Les « limites de l'annexion ellulienne à la décroissance » sont ensuite présentées avec honnêteté, les principales différences résidant sans doute dans le pessimisme de Jacques Ellul et surtout son aversion certaine pour la politique ; aversion qui ne l'empêcha toutefois pas d'être résistant et d'ailleurs un temps révoqué de l'Université pour cela sous le régime de Vichy. Jacques Ellul privilégie en effet l'éthique et la dissidence individuelle, pensant que : « La politique ne peut rien résoudre de nos problèmes fondamentaux. Une véritable prise de conscience de ces problèmes implique un changement de vie radical, un renoncement à des facilités, et, pourquoi le cacher, un retour à une certaine frugalité» (p.87). Et d'ajouter fort à propos : « Je ne suis pas sûr que l'ensemble de l'électorat écologiste soit prêt à tous ces sacrifices » (ibidem). Ses propos sont forts, sans ambiguité et d'une actualité aussi navrante que stimulante : « (…) seul le retour au citoyen, à la vertu du citoyen individuel, la formation de l'homme démocratique, peut être une réponse, à la fois concrète et révolutionnaire. A la vérité, ce discours n'a pas retenu grande attention parce qu'il fait appel à la responsabilité directe, immédiate de chacun, ce qui est bien désagréable, et parce qu'il ne semble pas évoquer une efficacité supérieure » (p.101). Enfin... ou d'abord : « Car le plus haut point de rupture envers cette société technicienne, l'attitude vraiment révolutionnaire, serait l'attitude de contemplation au lieu de l'agitation frénétique. La contemplation comble le vide de notre société de solitaires. « L'art de la contemplation produit des objets, mais les considère comme des signes et non comme des choses... » » (pp.106-107, allusion probable au jugement esthétique chez Kant).
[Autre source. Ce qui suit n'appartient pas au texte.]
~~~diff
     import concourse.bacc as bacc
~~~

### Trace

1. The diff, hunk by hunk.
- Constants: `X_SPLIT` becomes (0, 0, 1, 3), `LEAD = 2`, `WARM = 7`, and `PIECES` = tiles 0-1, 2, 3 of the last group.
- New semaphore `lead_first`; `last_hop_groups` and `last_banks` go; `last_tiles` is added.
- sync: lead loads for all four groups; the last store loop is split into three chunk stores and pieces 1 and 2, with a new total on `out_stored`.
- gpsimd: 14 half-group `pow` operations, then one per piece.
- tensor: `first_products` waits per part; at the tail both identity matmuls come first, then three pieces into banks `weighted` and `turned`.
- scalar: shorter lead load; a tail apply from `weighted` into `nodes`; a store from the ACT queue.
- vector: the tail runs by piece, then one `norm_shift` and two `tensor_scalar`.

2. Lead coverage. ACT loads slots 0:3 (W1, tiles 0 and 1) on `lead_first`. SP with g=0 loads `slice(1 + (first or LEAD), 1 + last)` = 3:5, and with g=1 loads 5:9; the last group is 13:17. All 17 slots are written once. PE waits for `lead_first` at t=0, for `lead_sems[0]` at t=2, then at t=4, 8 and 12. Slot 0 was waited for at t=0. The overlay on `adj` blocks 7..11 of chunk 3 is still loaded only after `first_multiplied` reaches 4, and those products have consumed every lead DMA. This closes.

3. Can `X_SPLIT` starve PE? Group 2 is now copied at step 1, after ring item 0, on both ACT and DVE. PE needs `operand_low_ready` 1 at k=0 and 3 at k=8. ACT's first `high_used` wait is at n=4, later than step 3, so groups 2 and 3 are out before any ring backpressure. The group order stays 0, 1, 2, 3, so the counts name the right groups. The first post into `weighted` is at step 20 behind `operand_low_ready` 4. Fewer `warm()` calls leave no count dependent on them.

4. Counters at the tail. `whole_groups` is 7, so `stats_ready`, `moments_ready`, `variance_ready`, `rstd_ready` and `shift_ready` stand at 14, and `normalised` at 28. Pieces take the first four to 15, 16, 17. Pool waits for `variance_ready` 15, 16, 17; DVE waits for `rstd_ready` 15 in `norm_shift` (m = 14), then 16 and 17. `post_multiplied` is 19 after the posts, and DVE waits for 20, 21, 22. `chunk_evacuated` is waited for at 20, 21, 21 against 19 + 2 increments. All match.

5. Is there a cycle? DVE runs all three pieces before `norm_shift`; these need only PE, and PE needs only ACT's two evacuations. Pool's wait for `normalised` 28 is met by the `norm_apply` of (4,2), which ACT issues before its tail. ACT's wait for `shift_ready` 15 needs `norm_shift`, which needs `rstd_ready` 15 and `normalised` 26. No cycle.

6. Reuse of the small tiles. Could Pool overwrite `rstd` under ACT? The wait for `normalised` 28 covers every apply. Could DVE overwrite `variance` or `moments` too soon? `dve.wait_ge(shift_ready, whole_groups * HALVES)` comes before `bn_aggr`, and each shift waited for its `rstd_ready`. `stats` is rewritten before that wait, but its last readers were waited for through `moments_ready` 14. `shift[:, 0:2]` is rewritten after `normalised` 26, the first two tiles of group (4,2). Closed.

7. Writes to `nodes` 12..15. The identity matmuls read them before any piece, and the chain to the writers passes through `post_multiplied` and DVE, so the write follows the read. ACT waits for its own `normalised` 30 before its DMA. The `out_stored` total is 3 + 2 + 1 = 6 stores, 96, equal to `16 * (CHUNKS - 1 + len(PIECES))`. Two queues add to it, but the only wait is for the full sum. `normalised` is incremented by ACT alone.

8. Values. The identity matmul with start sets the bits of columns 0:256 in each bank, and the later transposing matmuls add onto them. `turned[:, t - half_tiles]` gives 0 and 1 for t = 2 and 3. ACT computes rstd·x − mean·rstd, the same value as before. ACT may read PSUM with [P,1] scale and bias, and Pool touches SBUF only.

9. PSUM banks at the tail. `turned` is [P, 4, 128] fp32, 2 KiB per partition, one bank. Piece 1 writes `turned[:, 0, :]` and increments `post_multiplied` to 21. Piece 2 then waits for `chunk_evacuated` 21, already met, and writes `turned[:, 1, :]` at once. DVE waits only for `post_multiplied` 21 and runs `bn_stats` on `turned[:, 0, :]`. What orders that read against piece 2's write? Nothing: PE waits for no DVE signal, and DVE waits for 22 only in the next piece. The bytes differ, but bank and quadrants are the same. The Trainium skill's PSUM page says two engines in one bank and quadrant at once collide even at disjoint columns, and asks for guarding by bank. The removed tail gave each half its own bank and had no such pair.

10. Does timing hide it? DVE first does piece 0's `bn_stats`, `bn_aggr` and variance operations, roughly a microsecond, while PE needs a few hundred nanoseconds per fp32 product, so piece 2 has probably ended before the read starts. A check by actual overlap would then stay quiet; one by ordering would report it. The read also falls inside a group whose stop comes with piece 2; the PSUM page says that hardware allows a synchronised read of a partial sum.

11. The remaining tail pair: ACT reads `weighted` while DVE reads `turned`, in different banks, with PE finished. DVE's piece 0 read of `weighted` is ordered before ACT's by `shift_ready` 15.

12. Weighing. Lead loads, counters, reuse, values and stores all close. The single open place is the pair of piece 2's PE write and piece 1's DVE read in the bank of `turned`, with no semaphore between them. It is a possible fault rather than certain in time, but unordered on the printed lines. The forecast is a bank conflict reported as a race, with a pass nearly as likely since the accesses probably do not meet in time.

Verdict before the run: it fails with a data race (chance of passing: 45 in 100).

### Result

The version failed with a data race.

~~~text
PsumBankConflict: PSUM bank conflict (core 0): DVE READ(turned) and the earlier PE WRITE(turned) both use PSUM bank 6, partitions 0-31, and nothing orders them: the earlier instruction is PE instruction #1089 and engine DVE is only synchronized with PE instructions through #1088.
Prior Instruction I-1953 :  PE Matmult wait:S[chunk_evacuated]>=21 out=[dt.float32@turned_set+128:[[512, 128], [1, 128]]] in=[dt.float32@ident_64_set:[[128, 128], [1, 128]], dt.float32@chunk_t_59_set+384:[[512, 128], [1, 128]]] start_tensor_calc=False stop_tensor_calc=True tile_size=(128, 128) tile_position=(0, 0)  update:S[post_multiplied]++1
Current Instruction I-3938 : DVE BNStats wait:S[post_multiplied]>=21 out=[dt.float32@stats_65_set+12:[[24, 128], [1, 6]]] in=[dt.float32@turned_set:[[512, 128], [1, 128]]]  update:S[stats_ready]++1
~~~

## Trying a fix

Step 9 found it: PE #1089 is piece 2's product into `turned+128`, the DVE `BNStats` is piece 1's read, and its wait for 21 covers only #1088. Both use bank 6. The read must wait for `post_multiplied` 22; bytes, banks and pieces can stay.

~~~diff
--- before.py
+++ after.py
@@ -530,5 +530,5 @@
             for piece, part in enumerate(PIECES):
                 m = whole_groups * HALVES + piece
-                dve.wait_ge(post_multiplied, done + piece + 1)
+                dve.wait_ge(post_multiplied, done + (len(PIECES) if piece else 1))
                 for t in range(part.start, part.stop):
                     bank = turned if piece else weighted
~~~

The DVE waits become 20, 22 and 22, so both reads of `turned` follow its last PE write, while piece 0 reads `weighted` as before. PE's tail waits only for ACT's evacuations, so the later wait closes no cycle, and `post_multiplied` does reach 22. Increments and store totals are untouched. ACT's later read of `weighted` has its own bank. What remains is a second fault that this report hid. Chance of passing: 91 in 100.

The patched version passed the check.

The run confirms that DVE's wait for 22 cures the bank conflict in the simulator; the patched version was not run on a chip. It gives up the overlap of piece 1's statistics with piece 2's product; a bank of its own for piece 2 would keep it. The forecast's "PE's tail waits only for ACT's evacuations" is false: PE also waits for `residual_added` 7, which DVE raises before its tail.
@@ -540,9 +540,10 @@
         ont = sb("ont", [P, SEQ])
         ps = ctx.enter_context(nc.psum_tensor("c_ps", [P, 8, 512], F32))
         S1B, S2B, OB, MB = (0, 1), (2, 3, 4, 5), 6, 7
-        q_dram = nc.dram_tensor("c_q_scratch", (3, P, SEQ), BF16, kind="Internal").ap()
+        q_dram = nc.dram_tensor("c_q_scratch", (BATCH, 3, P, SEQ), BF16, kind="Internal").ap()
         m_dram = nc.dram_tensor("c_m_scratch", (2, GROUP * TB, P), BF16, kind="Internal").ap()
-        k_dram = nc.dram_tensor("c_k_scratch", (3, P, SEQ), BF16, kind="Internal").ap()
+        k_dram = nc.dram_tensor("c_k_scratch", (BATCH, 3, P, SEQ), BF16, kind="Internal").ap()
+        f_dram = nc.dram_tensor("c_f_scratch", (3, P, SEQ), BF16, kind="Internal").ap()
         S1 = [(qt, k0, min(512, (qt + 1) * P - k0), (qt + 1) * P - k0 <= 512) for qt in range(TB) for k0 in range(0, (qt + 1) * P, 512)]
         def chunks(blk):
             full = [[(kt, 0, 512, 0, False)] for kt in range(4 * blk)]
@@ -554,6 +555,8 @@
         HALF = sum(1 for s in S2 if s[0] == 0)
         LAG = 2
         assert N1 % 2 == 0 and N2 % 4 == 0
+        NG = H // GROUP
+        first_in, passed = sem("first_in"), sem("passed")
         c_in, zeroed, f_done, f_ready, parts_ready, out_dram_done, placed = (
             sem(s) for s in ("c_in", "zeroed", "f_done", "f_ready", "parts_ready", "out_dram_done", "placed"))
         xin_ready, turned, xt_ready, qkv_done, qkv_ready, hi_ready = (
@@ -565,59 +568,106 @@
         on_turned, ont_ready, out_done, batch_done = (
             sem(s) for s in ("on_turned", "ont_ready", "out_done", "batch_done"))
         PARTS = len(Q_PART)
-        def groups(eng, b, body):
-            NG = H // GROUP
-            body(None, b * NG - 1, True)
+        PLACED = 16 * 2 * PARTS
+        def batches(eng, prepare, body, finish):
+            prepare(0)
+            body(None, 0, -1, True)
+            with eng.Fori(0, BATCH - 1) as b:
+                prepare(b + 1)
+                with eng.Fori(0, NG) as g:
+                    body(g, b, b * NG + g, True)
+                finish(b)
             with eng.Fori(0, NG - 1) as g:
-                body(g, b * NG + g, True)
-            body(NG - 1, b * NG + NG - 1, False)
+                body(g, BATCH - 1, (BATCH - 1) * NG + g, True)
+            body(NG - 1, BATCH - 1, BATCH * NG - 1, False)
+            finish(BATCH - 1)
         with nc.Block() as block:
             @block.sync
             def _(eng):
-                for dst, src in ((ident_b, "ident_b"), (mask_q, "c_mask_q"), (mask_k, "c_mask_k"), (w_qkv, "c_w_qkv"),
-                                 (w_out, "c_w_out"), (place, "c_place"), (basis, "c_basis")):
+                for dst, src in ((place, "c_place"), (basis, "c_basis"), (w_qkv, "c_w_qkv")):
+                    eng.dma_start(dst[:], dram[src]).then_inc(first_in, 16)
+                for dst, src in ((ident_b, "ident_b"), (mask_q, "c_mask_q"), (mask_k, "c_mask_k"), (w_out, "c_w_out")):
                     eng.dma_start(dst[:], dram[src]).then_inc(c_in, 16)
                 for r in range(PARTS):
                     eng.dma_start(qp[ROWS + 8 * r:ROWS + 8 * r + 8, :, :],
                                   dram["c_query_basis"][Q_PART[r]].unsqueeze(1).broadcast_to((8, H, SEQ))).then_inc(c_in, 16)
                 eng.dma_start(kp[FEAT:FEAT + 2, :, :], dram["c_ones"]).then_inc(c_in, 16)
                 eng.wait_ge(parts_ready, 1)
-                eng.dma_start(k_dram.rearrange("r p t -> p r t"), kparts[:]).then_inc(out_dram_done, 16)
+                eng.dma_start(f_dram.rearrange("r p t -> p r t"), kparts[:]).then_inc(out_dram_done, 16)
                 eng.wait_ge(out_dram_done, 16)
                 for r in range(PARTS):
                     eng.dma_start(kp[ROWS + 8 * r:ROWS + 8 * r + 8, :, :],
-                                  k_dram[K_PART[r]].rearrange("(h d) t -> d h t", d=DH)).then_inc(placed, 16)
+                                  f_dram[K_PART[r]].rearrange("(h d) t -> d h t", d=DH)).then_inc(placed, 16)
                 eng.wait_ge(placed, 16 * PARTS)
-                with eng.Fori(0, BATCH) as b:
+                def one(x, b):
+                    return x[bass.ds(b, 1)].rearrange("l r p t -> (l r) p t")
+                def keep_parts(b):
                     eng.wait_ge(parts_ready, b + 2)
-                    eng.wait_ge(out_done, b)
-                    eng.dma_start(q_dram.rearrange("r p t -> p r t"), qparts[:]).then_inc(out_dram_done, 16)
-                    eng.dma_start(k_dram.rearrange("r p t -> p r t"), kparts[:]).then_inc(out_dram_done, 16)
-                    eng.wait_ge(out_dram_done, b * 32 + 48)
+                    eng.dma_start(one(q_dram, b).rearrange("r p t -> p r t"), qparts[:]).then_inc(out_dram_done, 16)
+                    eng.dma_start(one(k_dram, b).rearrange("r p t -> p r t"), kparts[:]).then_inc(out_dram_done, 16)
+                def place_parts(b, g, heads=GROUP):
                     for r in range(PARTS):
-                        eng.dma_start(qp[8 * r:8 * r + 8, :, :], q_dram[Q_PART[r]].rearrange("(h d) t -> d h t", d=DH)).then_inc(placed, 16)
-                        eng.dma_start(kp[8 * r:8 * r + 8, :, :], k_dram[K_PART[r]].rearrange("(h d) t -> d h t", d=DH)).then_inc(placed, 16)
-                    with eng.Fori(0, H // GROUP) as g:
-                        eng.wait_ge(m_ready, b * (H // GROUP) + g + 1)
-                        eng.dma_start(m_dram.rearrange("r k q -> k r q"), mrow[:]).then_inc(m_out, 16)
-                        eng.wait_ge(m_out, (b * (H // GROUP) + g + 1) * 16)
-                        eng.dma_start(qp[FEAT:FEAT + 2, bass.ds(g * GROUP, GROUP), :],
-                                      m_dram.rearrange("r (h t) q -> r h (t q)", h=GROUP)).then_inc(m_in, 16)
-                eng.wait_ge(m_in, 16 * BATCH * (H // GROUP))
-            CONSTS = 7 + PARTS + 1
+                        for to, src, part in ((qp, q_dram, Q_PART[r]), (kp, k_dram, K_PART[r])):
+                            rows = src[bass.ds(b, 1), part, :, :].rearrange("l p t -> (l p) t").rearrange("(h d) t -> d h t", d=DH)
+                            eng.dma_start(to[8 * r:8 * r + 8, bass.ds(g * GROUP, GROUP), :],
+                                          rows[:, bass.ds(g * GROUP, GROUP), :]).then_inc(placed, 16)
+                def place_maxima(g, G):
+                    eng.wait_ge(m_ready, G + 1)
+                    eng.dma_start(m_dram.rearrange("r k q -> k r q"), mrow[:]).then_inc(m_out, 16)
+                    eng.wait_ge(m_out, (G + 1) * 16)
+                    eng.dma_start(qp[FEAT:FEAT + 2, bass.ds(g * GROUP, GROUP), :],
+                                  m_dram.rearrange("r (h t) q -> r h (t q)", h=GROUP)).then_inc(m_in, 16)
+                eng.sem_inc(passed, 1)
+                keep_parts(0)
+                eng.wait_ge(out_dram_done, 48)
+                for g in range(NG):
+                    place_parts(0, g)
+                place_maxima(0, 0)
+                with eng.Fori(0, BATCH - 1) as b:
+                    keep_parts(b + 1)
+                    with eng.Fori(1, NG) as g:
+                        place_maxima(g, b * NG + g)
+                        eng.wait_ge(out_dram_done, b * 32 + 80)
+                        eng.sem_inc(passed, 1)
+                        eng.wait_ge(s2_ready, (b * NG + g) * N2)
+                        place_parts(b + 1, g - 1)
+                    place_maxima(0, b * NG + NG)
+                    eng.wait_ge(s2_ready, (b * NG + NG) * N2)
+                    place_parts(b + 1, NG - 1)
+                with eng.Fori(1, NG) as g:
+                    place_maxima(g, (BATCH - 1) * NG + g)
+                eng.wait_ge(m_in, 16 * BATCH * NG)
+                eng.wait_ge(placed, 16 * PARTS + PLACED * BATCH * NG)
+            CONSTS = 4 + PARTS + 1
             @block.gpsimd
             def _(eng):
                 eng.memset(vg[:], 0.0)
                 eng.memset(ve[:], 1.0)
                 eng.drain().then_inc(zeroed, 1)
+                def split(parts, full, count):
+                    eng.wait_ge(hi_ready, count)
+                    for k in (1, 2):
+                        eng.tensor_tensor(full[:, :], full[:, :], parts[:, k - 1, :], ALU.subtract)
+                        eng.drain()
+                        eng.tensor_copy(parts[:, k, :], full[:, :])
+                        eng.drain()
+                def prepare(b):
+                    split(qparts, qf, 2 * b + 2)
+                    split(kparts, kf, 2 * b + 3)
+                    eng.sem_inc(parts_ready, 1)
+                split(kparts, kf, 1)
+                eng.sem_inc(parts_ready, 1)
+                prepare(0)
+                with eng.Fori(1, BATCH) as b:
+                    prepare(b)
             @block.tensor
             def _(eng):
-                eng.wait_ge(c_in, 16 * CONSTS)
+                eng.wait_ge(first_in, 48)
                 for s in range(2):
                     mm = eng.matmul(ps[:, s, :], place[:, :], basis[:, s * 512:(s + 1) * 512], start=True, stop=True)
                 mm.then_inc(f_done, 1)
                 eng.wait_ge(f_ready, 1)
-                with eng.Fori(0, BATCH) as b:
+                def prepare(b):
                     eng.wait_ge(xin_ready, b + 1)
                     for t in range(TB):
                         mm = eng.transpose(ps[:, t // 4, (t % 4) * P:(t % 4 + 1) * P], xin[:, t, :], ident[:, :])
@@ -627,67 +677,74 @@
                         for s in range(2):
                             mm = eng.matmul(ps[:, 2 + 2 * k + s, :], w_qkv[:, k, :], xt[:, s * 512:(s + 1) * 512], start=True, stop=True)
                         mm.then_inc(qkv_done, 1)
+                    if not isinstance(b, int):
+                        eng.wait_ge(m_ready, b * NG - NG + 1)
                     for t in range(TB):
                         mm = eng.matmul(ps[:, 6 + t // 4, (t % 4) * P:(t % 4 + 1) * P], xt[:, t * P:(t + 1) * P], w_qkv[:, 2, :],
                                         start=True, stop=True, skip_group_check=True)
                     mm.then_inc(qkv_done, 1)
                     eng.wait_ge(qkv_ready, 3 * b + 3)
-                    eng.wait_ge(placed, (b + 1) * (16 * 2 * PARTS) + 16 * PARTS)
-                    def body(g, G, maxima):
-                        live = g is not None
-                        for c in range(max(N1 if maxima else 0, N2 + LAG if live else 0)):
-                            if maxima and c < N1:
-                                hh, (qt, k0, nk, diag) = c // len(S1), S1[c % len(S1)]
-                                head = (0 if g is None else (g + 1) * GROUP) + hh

Sincèrement, le livre est édifiant... rapidement édifiant pour les plus pressés encore accro à la civilisation décadente actuelle ! La réflexion et l'action peuvent se poursuivre par une petite visite sur le site de l'association internationale Jacques Ellul (http://www.jacques-ellul.org). Vous pouvez également vous procurer le deuxième numéro de la collection « Les précurseurs de la décroissance », consacré à (encore tout un programme) Epicure et le bonheur (http://lepassagerclandestin.fr/catalogue/les-precurseurs-de-la-decroissance/epicure-ou-leconomie-du-bonheur.html). Mais, franchement, le mieux pour s'initier aux délices de la société technicienne et aux délices encore plus grands de la résilience, c'est de lire le roman totalement loufoque d'Elela Varécy, Tes mains sur mes hanches. Où il est question d'immoralité et d'esprit de responsabilité au milieu des prothèses et des fleurs bleues (http://www.elena-varecy.com/Le_roman.html). Je vous laisse le découvrir et n'en dis pas plus.



C'est à Jacques Ellul que l'on doit la formule « Exister, c'est résister ». Alors, lisez, lisez car lire c'est ne jamais cesser de résister. A preuve, je ne résiste pas et je vous livre le début fracassant de Vingt-quatre heures de la vie d'une femme du si regretté Stefan Zweig : «Dans la petite pension de la Riviera où je me trouvais alors (dix ans avant la guerre), avait éclaté à notre table une violente discussion qui brusquement menaça de tourner en altercation furieuse et fut même accompagnée de paroles haineuses et injurieuses. La plupart des gens n'ont qu'une imagination émoussée. Ce qui ne les touche pas directement, en leur enfonçant comme un coin aigu en plein cerveau, n'arrive guère à les émouvoir ; mais si devant leurs yeux, à portée immédiate de leur sensibilité, se produit quelque chose, même de peu d'importance, aussitôt bouillonne en eux une passion démesurée. Alors ils compensent, dans une certaine mesure, leur indifférence coutumière par une véhémence déplacée et exagérée ».



Terriblement lucide, non ? Ça tombe bien : la lucidité est la première étape de la conscience qui est la première étape de la Transition qui est la … plouf ! On va aller se baigner un petit coup car ça chauffe et faut y aller mollo car long will be the road.